# Project proposal

Ejebagom John Ojogbo
Omotoyosi Taiwo
Tara Welytok

APPLICATION PROJECT PROPOSAL

The success of a movie is usually predicted based on its sales from the opening weekend. Our application project aims to test the claim that the opening weekend is the highest grossing weekend for a movie and (in general) is a strong indicator of the movie’s future success. Thus, the key question this project will be trying to answer is this: “Is the first weekend the most successful in a movie’s runtime?”.

To test this claim, we shall be using the data from the file Weekend Movie Box Office Receipts (movieweekend.dat), acquired from the Journal of Statistics Education’s data archive. The dataset contains 49 movies that opened in theaters from 1977 up to 2007. The movies were taken from a variety of sources and they include Academy Award Best Picture winners, movies in series such as the Harry Potter collection, highest grossing movies, and pictures from the Sundance Festival. For each movie in the set, the data shows the following properties: the name of the movie; the week observed, e.g. the first week or the sixth; the weekend gross per theater (in dollars); and the weekend date. The weekend date used in data refers to the Friday at the start of the weekend. Weekdays are not included in the dataset, but are not needed to test our claim.

To find answers to the question posed above, we shall apply hypothesis testing. Our null and alternative hypotheses are defined as follows:

Ho = “the first weekend is the most successful”

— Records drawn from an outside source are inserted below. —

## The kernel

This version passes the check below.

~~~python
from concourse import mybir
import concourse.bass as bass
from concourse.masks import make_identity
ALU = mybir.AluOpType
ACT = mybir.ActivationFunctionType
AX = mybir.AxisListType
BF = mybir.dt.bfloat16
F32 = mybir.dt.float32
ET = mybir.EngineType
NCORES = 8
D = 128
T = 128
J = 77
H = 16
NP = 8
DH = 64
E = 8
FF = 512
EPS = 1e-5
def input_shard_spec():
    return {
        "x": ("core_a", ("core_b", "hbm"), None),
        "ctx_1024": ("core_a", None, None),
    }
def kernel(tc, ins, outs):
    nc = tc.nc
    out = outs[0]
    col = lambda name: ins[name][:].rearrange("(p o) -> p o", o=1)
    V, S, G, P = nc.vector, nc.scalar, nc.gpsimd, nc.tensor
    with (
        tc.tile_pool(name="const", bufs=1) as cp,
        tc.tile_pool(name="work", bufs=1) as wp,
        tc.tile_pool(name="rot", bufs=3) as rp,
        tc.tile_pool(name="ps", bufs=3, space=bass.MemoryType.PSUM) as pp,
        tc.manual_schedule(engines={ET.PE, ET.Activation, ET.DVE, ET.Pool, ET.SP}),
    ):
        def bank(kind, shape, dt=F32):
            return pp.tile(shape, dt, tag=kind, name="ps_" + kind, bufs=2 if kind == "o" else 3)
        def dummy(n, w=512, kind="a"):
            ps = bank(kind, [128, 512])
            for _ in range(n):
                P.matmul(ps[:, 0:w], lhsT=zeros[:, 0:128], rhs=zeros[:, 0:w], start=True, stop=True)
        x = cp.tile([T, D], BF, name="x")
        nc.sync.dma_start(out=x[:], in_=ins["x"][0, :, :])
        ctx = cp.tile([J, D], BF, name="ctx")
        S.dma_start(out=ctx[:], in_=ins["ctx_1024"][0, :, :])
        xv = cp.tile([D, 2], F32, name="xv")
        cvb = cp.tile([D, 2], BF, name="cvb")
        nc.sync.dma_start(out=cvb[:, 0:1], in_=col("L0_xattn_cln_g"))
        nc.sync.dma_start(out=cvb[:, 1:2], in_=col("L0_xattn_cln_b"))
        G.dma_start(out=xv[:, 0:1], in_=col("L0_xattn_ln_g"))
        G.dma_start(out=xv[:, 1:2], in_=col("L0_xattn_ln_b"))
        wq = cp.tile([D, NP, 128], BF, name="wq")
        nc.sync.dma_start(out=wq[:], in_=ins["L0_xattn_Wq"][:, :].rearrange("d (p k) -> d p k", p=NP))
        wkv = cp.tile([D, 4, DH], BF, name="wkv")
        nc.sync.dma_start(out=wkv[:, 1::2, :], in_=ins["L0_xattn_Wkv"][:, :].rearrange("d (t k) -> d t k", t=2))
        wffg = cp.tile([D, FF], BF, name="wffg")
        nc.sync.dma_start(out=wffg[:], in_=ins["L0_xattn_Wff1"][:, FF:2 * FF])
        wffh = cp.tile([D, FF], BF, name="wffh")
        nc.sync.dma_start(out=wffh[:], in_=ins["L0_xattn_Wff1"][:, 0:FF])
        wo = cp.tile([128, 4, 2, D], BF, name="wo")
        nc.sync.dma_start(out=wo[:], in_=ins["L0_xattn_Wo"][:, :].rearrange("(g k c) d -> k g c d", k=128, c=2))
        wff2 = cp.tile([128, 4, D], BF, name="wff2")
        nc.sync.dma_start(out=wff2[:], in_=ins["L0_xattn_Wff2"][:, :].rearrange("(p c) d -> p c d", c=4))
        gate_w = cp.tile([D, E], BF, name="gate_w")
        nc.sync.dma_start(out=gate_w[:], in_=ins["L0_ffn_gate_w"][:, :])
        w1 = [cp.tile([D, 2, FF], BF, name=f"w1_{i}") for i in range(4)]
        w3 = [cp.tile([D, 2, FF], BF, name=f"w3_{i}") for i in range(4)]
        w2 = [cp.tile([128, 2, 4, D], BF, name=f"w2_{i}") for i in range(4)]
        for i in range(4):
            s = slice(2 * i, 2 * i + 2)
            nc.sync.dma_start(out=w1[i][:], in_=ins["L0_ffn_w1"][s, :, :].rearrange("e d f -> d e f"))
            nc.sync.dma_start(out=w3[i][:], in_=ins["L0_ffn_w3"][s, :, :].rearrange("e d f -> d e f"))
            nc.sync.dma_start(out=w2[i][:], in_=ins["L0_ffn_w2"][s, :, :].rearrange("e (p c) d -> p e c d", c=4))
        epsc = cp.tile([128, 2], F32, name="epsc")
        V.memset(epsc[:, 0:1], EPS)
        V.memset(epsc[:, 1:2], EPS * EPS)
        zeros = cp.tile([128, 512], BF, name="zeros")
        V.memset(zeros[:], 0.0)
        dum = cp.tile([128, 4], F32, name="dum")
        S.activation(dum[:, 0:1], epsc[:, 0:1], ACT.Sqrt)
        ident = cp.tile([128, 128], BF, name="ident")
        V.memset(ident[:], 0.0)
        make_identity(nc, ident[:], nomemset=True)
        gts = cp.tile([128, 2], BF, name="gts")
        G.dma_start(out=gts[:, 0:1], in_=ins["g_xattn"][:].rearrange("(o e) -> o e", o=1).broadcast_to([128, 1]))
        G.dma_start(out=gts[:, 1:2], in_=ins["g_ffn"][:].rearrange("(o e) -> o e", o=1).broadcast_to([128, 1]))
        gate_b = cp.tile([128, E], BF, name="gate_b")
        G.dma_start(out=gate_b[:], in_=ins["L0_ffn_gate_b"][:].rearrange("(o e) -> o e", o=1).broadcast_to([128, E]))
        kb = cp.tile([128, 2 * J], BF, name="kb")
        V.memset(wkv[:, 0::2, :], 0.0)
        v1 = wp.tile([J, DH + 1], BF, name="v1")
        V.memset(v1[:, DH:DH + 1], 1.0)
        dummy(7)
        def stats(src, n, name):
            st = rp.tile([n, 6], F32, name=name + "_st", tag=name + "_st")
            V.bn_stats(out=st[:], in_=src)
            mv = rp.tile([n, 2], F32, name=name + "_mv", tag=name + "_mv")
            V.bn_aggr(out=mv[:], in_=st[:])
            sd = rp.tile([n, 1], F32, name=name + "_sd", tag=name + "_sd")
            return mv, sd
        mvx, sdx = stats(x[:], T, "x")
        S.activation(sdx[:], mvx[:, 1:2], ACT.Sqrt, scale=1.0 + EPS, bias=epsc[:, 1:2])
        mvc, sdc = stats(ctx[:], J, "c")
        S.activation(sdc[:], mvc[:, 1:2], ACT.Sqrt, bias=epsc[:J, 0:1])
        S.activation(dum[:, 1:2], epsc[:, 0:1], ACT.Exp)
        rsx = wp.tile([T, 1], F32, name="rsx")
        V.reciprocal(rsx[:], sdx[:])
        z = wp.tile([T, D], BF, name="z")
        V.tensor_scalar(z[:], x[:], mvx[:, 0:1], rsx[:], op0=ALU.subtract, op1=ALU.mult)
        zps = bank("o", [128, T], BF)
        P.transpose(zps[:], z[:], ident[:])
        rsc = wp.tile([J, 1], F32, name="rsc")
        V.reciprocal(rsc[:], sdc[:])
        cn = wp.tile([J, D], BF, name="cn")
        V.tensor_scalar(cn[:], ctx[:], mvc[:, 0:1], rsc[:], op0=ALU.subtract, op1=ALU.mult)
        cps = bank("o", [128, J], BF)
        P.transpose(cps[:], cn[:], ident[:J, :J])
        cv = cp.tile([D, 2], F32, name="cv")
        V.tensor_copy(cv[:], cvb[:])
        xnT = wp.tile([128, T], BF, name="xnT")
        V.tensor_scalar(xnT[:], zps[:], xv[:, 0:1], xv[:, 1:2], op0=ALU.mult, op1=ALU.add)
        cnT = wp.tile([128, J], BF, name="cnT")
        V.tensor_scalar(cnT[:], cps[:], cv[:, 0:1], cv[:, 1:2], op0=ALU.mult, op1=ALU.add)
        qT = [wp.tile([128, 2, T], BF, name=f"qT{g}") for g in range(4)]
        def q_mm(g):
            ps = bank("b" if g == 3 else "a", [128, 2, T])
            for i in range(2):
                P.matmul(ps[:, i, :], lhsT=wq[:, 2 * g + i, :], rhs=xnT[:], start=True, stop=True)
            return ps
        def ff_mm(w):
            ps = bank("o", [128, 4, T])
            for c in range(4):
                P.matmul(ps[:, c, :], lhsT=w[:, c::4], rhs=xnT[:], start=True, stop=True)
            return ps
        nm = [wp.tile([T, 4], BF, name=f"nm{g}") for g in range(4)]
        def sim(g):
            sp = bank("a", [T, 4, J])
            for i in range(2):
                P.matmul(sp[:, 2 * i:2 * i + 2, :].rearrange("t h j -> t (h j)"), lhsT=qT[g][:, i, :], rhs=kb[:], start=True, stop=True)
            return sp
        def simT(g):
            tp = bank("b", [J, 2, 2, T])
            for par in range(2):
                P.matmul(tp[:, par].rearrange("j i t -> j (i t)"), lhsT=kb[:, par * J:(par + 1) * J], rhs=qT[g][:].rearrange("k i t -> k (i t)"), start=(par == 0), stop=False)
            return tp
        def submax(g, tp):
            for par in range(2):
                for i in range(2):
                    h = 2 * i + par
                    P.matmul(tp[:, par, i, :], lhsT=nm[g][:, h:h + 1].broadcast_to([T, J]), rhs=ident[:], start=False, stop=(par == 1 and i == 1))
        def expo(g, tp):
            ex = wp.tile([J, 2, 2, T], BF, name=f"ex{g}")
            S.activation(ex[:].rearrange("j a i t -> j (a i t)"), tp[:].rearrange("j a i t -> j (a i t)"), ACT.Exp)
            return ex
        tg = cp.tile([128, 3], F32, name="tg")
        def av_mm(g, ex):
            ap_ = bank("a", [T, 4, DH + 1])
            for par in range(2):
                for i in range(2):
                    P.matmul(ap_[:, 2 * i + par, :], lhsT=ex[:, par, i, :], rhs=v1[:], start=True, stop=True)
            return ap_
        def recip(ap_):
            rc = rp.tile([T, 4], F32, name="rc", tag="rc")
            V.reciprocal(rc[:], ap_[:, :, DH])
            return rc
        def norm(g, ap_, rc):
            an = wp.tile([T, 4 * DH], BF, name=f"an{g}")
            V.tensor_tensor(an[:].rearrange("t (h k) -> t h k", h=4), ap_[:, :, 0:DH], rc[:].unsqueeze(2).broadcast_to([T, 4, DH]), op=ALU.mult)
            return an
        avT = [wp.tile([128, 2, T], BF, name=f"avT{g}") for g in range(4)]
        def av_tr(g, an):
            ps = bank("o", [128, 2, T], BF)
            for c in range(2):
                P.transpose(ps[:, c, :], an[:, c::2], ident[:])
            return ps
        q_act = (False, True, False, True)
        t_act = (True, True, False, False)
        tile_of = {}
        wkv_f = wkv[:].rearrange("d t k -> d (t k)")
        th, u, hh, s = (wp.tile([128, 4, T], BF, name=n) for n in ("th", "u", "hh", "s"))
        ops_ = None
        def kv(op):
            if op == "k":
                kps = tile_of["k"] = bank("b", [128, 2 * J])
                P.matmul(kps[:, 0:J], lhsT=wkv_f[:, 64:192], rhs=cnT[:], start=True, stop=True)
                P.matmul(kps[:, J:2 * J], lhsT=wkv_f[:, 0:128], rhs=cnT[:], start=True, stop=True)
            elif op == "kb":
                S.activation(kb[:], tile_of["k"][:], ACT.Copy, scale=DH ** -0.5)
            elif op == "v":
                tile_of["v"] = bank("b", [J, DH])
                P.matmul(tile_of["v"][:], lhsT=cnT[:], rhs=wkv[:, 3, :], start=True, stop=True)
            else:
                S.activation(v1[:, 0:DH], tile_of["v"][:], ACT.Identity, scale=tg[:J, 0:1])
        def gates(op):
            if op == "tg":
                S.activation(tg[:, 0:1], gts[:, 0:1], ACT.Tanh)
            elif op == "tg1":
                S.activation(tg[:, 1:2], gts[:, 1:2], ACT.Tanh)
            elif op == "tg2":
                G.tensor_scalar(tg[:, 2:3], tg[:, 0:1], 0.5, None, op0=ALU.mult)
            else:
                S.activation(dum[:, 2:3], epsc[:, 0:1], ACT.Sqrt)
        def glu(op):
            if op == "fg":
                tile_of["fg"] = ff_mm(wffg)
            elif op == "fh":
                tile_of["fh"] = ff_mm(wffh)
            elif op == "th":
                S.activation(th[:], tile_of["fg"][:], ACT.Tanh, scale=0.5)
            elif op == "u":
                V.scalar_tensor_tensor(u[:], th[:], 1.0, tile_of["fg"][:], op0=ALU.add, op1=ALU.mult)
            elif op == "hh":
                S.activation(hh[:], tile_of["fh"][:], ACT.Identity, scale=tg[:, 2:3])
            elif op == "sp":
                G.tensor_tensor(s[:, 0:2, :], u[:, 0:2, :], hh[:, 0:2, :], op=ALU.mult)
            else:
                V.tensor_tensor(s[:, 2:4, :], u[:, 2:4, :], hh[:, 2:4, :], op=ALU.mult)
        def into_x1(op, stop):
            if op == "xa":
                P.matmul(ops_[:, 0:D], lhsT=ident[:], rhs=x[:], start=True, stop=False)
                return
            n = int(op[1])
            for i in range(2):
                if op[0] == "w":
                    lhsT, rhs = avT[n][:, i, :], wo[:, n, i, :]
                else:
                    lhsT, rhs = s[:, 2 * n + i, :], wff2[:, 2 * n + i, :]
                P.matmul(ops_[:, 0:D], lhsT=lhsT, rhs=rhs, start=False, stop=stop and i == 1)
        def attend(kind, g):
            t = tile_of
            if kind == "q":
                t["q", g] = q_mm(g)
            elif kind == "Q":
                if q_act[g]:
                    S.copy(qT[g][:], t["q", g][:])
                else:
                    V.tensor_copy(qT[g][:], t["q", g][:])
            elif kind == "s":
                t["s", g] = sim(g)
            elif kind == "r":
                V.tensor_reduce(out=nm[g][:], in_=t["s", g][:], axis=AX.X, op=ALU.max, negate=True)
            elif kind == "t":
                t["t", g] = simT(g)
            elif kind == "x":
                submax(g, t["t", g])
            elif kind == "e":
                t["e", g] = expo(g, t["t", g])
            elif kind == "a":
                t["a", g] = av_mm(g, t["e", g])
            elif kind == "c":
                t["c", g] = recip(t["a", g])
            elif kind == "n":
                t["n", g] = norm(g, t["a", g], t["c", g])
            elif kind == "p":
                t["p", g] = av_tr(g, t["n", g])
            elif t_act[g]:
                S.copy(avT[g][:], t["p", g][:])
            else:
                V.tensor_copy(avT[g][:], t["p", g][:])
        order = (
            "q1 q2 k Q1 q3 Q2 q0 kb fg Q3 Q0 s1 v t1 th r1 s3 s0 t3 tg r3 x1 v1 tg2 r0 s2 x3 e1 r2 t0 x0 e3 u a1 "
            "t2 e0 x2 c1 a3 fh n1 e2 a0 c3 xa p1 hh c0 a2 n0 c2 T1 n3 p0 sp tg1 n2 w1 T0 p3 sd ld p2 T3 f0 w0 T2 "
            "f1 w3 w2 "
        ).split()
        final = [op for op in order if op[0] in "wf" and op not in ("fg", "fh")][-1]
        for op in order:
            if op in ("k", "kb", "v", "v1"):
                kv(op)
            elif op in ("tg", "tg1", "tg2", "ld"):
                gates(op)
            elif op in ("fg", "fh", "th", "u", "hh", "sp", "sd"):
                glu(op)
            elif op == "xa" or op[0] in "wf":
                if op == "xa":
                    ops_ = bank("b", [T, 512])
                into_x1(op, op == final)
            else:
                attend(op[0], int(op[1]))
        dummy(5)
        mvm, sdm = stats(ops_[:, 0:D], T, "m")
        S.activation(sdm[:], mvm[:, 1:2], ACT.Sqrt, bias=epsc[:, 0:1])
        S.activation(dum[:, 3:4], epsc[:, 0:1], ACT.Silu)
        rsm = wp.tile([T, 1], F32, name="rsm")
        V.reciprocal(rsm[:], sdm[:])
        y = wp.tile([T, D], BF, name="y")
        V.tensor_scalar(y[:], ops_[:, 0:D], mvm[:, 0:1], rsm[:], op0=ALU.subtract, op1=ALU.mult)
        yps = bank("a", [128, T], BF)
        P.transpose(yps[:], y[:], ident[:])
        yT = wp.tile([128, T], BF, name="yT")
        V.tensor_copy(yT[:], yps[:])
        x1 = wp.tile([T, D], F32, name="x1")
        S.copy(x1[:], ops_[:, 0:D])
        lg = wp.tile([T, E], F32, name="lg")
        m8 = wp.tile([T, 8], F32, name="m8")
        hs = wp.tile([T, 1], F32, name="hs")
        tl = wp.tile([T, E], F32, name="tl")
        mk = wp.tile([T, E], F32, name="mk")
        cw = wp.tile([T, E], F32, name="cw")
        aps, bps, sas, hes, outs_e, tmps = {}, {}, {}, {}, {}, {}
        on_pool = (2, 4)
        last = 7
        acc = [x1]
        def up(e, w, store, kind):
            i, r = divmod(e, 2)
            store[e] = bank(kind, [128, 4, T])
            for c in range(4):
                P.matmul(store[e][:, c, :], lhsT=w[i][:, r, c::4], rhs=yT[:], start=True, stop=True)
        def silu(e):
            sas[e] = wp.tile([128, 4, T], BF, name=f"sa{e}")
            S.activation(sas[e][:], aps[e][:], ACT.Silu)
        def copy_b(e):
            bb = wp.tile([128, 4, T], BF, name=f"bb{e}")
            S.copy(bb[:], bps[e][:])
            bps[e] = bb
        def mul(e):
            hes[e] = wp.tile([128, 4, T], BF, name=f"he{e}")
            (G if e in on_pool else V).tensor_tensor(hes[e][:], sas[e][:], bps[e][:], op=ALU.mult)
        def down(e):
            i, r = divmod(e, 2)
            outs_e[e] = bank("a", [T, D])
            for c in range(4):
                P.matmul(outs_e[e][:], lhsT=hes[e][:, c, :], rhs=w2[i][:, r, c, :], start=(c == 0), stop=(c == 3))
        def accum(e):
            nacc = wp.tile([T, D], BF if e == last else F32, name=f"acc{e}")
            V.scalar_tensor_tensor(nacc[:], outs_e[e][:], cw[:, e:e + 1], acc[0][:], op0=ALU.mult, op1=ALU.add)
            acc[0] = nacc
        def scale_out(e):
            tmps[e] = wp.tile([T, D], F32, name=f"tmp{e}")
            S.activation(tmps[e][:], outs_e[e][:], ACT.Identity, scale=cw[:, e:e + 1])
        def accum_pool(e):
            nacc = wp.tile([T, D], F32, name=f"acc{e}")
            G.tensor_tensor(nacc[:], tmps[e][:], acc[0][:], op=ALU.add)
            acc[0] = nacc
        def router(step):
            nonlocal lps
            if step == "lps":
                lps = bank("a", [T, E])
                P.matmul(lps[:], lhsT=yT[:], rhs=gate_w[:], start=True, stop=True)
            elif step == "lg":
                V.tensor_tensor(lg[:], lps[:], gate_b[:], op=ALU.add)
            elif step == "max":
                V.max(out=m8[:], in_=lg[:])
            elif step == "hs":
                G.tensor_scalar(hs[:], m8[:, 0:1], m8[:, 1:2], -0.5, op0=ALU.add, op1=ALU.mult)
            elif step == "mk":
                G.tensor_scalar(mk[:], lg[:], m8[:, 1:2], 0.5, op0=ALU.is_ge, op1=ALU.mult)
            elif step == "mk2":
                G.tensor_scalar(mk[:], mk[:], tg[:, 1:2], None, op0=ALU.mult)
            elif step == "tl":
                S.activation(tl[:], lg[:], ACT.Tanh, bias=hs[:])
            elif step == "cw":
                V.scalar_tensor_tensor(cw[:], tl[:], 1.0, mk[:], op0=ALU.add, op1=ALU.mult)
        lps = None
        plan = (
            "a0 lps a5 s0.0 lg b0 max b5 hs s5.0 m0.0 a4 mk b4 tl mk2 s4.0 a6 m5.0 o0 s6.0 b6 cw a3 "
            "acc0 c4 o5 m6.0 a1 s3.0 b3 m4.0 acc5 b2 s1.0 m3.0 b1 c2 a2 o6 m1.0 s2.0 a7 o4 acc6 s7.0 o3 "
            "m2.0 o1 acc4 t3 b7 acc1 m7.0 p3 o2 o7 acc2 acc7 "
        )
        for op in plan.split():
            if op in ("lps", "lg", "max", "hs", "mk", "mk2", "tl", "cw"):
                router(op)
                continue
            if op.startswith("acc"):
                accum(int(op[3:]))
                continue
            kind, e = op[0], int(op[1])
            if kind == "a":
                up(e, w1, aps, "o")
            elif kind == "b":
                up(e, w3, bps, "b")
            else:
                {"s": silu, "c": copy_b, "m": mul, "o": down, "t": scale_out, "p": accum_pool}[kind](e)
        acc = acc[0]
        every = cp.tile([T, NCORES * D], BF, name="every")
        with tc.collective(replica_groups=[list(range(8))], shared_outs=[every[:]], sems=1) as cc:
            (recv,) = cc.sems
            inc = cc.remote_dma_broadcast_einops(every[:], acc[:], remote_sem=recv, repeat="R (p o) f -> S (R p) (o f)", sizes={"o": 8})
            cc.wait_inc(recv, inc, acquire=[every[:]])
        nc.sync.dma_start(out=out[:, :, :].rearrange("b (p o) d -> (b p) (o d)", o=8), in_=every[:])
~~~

Ha = “the first weekend is not the most successful”

We define the most successful weekend as the weekend that has the highest percentage of the gross box office earnings in dollars. Therefore we shall be analysing the contributions of the first weekends of each movie in the dataset using their proportions to the entire box office gross. From the calculated values we expect to obtain a variety of confidence intervals, with special focus on 90%,  95% and 99%. These would give a very clear picture of how strong the results of our hypothesis tests are. It has been observed that after certain weeks the viewership (and by extension, the box office receipts) drops considerably. Adequately determining this point for the various movies would simplify the analysis process by reducing the amount of weeks to be parsed.

We shall observe how many movies in the set have their opening weekends as their highest grossing, and using proper weighting and analysis tools we will use this to determine whether or not to reject our null hypothesis. In the course of testing and analysis we expect to discover if there are any correlations between a certain weekend’s gross and total box office receipt, and which weekend (if not the opening) is in fact the most successful in the theatrical life of a movie. We also expect to see trends concerning which week in a movie’s lifetime viewership declines considerably, and whether this can be applied to all/most movies in the dataset.